Click here to read more...

Thursday, May 22, 2008

Almost Famous

Down the drain

A few months after we left Africa, a blogger from Spain who maintains a popular site where he collects bits of information about interesting and strange places and events wrote an article about the adrenaline-junkies messing around in Devil’s Pool, the natural swimming pool at the edge of Victoria Falls, which we had visited in September. He assembled a few photos and videos off the internet and linked them to the original sources. Within days, my flickr picture set on Victoria Falls was getting thousands of views. I tracked the clicks back to the referring site, to find out to whom I owed this unexpected surge in interest – for once the view count of my travel pictures of exotic places was surpassing that of my older photos of drunk girls kissing in dark and noisy clubs.

Rich and famous... and beautiful!

By April, the story was making the rounds on the internet and a few news agencies caught wind of it. Devil’s Pool hasn’t been discovered yesterday; in fact tourists have been going there for a quick adrenaline-loaded swim for decades. But it looks like every generation needs to be reminded of the same things over and over. There’s just too much information floating around for us to be aware of; knowledge that isn’t in your face daily (and even that) is forgotten fast – how else would you explain the avalanche of movie remakes these days? Hollywood began by reissuing and updating movies from the forties, which were understandably unknown to most of the population currently living on Earth, but with each revamping project they are getting closer and closer the movies of our times – money-making entertainment machine has married attention-deficit disorder and their children are the placebo soothing pills of our anxieties. Soon they’ll be remaking next year’s movies today… but I digress…

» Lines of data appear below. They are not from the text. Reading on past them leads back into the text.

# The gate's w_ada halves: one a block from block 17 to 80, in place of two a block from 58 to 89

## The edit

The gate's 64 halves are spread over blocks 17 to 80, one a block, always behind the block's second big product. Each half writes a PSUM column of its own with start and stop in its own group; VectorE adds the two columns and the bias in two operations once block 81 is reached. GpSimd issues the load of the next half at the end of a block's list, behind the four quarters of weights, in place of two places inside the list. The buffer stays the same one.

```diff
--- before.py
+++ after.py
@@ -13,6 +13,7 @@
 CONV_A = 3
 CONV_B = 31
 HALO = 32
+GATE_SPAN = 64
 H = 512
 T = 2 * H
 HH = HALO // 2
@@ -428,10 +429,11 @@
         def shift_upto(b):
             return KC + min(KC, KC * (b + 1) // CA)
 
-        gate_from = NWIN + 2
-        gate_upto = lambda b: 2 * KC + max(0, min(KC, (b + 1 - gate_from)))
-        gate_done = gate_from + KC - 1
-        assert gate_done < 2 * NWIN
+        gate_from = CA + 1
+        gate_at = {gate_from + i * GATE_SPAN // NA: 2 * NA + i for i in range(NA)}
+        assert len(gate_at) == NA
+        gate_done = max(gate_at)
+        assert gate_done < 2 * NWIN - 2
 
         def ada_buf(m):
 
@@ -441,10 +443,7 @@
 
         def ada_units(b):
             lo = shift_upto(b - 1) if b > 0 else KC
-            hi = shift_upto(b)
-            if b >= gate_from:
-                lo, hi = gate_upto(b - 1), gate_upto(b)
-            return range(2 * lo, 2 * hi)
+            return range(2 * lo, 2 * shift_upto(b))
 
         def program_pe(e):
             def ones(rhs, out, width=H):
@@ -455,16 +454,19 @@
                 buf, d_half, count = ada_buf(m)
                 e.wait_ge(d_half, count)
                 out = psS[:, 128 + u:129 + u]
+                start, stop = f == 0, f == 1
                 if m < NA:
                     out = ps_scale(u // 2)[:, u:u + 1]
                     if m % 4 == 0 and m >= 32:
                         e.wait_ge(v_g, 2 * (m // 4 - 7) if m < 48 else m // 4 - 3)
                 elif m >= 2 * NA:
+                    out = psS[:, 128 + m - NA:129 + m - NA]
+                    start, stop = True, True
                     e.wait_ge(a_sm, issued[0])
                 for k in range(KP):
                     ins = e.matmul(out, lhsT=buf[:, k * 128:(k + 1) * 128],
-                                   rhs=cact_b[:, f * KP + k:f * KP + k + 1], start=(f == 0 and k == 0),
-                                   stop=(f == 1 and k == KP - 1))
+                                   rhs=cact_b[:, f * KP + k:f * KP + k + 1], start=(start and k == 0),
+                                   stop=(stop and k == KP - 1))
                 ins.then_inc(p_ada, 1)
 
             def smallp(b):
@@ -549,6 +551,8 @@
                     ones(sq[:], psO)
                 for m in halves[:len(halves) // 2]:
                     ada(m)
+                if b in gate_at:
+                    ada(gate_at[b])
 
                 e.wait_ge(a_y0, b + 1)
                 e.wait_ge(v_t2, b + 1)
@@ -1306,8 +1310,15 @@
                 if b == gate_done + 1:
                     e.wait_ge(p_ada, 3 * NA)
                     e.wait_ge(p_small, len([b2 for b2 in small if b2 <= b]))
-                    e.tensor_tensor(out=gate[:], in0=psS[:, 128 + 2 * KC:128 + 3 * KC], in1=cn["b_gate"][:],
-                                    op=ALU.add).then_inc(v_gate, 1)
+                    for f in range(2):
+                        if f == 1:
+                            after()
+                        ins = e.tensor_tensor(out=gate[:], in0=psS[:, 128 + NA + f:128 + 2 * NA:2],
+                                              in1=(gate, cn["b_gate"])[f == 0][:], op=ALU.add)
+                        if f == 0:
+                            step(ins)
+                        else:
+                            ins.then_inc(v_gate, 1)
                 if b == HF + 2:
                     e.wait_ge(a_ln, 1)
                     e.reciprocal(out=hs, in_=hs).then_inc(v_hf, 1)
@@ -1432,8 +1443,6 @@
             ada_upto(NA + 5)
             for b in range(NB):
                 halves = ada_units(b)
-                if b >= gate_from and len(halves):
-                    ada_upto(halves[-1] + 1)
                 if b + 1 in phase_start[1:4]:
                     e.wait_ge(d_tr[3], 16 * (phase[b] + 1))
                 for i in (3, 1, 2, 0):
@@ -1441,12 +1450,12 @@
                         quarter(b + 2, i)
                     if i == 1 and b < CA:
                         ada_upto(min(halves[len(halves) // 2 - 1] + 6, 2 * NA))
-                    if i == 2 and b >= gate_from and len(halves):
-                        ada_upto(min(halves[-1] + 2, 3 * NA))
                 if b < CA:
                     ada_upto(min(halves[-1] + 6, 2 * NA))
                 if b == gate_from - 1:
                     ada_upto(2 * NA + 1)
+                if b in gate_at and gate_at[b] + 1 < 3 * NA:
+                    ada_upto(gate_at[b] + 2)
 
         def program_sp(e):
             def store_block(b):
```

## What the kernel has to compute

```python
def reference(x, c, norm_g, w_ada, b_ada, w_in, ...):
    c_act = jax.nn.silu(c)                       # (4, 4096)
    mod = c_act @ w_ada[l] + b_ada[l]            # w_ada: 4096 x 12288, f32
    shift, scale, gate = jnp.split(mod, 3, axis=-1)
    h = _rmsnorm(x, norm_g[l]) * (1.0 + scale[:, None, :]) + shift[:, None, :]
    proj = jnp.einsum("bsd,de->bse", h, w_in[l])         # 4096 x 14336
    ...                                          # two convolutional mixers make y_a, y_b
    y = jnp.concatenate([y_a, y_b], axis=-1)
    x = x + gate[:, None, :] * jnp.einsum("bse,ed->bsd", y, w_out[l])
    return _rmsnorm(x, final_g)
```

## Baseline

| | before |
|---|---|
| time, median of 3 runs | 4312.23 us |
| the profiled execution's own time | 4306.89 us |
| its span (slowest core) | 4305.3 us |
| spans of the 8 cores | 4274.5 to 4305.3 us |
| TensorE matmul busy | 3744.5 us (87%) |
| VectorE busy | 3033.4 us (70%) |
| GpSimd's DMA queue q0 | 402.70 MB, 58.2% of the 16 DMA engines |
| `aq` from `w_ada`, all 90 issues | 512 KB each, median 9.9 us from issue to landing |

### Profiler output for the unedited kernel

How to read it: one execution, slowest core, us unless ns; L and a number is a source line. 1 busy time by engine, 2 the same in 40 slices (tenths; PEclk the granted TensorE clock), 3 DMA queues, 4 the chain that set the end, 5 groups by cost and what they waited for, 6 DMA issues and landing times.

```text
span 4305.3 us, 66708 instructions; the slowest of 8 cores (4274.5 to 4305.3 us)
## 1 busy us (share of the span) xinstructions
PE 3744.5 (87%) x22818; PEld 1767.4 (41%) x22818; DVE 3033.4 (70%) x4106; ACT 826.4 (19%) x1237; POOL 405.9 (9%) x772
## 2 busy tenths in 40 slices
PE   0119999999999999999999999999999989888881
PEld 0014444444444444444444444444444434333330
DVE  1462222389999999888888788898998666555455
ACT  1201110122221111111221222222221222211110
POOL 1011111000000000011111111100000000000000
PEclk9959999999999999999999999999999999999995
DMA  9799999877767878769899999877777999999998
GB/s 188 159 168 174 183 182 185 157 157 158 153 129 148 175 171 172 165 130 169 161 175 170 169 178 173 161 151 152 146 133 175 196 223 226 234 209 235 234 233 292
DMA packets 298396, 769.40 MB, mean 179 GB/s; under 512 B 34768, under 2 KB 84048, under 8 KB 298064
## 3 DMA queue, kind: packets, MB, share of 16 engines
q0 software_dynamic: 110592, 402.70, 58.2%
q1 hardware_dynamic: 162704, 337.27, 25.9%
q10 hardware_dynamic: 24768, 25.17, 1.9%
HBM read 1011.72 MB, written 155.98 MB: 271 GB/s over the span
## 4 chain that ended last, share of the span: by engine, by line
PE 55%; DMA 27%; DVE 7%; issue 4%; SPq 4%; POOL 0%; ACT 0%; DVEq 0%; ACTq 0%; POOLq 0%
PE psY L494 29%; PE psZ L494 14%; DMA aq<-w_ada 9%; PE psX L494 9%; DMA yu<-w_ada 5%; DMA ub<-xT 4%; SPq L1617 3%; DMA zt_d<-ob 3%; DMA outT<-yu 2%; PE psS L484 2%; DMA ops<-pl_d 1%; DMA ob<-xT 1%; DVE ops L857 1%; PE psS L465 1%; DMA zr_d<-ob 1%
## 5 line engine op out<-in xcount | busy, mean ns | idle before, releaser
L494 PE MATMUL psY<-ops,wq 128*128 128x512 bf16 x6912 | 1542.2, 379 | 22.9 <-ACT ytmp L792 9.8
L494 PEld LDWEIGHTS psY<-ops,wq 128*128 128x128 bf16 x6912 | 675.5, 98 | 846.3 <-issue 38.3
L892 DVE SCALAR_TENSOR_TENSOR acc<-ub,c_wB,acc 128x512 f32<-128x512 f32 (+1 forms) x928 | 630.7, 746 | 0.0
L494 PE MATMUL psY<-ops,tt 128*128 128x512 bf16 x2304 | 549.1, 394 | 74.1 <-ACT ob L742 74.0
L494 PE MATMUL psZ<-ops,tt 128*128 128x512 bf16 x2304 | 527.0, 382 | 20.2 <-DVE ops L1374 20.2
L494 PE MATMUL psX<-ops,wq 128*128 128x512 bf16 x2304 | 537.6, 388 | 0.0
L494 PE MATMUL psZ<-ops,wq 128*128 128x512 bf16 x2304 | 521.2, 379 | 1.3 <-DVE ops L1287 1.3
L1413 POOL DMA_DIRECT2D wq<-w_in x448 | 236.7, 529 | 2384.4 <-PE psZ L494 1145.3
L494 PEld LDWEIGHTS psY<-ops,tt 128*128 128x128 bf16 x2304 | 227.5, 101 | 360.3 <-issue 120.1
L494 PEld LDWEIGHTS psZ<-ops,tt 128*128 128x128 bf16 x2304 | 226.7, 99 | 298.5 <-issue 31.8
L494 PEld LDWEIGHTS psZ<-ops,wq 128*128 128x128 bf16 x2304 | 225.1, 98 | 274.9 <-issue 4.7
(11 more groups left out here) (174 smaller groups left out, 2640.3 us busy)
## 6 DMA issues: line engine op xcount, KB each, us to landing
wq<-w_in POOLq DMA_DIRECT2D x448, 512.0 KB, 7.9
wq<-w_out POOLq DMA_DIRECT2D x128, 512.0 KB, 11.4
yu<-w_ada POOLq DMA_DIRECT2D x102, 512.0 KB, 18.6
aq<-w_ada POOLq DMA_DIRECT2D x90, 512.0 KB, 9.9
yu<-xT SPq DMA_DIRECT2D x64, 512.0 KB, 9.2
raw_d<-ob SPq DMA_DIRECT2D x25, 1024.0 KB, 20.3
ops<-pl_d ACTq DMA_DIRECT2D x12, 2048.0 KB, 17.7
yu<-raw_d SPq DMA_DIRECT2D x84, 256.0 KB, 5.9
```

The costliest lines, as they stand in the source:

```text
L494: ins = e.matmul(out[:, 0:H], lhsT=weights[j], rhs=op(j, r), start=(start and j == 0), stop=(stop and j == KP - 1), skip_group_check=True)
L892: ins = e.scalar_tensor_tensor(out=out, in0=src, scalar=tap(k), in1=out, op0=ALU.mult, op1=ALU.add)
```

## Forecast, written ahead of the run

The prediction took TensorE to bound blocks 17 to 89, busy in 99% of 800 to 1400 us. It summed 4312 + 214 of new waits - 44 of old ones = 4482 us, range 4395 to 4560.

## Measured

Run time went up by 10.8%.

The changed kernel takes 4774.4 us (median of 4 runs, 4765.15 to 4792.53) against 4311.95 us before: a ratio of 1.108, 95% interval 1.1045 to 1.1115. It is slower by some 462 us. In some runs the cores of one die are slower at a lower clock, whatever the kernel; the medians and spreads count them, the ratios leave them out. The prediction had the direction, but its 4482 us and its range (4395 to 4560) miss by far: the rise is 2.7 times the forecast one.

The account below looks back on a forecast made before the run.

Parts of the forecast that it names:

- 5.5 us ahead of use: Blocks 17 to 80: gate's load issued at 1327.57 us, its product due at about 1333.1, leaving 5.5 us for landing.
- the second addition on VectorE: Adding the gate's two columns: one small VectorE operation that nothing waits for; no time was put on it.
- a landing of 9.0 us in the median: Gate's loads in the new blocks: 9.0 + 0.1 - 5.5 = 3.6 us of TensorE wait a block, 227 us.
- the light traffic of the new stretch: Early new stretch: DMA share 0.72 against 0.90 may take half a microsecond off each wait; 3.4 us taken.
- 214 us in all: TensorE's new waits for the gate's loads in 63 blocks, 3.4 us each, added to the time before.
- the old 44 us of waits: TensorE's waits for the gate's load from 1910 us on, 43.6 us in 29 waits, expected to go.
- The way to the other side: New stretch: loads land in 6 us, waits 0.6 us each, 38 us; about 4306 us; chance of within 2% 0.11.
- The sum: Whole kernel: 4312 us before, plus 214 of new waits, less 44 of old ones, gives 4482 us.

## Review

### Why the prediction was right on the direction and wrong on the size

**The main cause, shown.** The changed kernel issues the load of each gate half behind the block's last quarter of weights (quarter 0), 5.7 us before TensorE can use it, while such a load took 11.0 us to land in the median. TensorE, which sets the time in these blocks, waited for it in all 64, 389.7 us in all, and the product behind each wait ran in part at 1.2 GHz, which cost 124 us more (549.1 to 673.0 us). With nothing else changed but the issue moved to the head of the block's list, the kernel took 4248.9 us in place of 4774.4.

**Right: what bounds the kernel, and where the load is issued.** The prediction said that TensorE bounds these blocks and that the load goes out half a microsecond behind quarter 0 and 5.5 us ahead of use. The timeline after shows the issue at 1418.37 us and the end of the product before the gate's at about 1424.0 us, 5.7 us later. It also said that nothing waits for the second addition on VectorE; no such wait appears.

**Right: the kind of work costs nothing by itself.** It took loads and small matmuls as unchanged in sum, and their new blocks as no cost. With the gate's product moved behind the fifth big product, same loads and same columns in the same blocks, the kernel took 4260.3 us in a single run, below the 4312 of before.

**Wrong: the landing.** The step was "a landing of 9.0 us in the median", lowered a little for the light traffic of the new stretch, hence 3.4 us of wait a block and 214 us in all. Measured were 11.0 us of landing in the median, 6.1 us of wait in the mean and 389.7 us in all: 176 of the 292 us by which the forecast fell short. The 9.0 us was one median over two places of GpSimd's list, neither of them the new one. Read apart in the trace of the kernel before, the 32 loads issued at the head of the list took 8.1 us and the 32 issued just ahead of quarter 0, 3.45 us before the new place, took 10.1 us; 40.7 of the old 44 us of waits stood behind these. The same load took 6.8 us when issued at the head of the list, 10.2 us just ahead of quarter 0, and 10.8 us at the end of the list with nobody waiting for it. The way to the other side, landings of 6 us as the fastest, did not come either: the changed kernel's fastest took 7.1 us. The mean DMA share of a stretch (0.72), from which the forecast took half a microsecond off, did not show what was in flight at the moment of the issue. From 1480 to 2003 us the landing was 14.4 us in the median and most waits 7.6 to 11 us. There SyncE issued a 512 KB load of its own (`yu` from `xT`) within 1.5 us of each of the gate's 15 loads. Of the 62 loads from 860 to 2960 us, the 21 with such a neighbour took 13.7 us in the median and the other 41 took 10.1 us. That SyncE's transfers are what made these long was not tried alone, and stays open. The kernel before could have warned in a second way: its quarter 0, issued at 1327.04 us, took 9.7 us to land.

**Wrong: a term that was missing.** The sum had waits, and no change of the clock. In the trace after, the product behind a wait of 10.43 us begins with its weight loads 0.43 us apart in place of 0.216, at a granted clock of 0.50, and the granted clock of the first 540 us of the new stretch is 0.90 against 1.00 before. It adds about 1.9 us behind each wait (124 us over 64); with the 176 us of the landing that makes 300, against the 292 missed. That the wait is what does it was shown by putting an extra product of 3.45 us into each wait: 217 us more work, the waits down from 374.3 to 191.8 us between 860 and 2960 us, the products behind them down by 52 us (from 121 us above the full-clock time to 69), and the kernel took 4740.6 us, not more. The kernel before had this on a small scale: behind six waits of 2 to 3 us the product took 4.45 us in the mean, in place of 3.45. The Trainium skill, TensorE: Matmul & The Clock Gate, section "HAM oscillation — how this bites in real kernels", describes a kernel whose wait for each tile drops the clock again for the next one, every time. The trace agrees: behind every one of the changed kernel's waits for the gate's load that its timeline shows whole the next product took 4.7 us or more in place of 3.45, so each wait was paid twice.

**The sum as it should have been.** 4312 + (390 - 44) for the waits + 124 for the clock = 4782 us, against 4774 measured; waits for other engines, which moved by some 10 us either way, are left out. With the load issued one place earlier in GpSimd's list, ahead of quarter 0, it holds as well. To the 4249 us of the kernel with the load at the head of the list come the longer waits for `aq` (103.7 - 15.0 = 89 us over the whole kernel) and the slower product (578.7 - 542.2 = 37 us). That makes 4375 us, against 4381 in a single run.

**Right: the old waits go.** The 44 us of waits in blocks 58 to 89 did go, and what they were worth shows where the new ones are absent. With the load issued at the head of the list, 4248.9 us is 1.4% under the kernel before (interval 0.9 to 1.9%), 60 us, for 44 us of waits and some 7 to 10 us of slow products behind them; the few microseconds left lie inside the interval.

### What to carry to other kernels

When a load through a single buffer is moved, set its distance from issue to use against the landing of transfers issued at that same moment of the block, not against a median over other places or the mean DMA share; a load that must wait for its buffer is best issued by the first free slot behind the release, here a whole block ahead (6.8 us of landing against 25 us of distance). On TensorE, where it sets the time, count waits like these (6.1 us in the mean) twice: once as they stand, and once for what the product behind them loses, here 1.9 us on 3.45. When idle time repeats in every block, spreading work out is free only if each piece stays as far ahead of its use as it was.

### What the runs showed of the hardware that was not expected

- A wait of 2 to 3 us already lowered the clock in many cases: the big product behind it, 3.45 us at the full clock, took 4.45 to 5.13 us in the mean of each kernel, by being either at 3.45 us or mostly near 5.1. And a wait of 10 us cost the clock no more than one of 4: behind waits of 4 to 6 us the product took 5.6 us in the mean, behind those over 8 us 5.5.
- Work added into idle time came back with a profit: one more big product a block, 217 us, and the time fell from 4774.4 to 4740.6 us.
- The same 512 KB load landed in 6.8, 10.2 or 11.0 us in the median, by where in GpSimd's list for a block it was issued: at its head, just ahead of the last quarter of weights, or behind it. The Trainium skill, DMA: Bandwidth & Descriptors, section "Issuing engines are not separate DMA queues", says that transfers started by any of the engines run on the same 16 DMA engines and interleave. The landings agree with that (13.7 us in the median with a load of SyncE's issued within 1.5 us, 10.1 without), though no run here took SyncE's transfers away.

A British online news agency contacted me on flickr and asked for permission to use my pictures – in exchange for publishing credit and compensation. I gladly agreed – who doesn’t want to be famous on the internet? – and they wrote a short article that appeared in the online versions of a few British newspapers. The reporter asked me for some quotes about my experience, which he wanted to use in the article. Among others, here’s what I said; this quote was reproduced without much journalistic adjustment:

“Being in Devil's pool is a serious adrenaline rush for the first few minutes. If you jump (you can also get in gently) it adds up to the excitement. The thought that you may get sucked away from the relatively calm waters of the pool and down the foamy hell into the pit makes you giddy with apprehension - although you have to stray far out quite a bit for that to happen. It's great fun - some people enjoy it quietly, swimming, looking, thinking, while others keep screaming to no end.”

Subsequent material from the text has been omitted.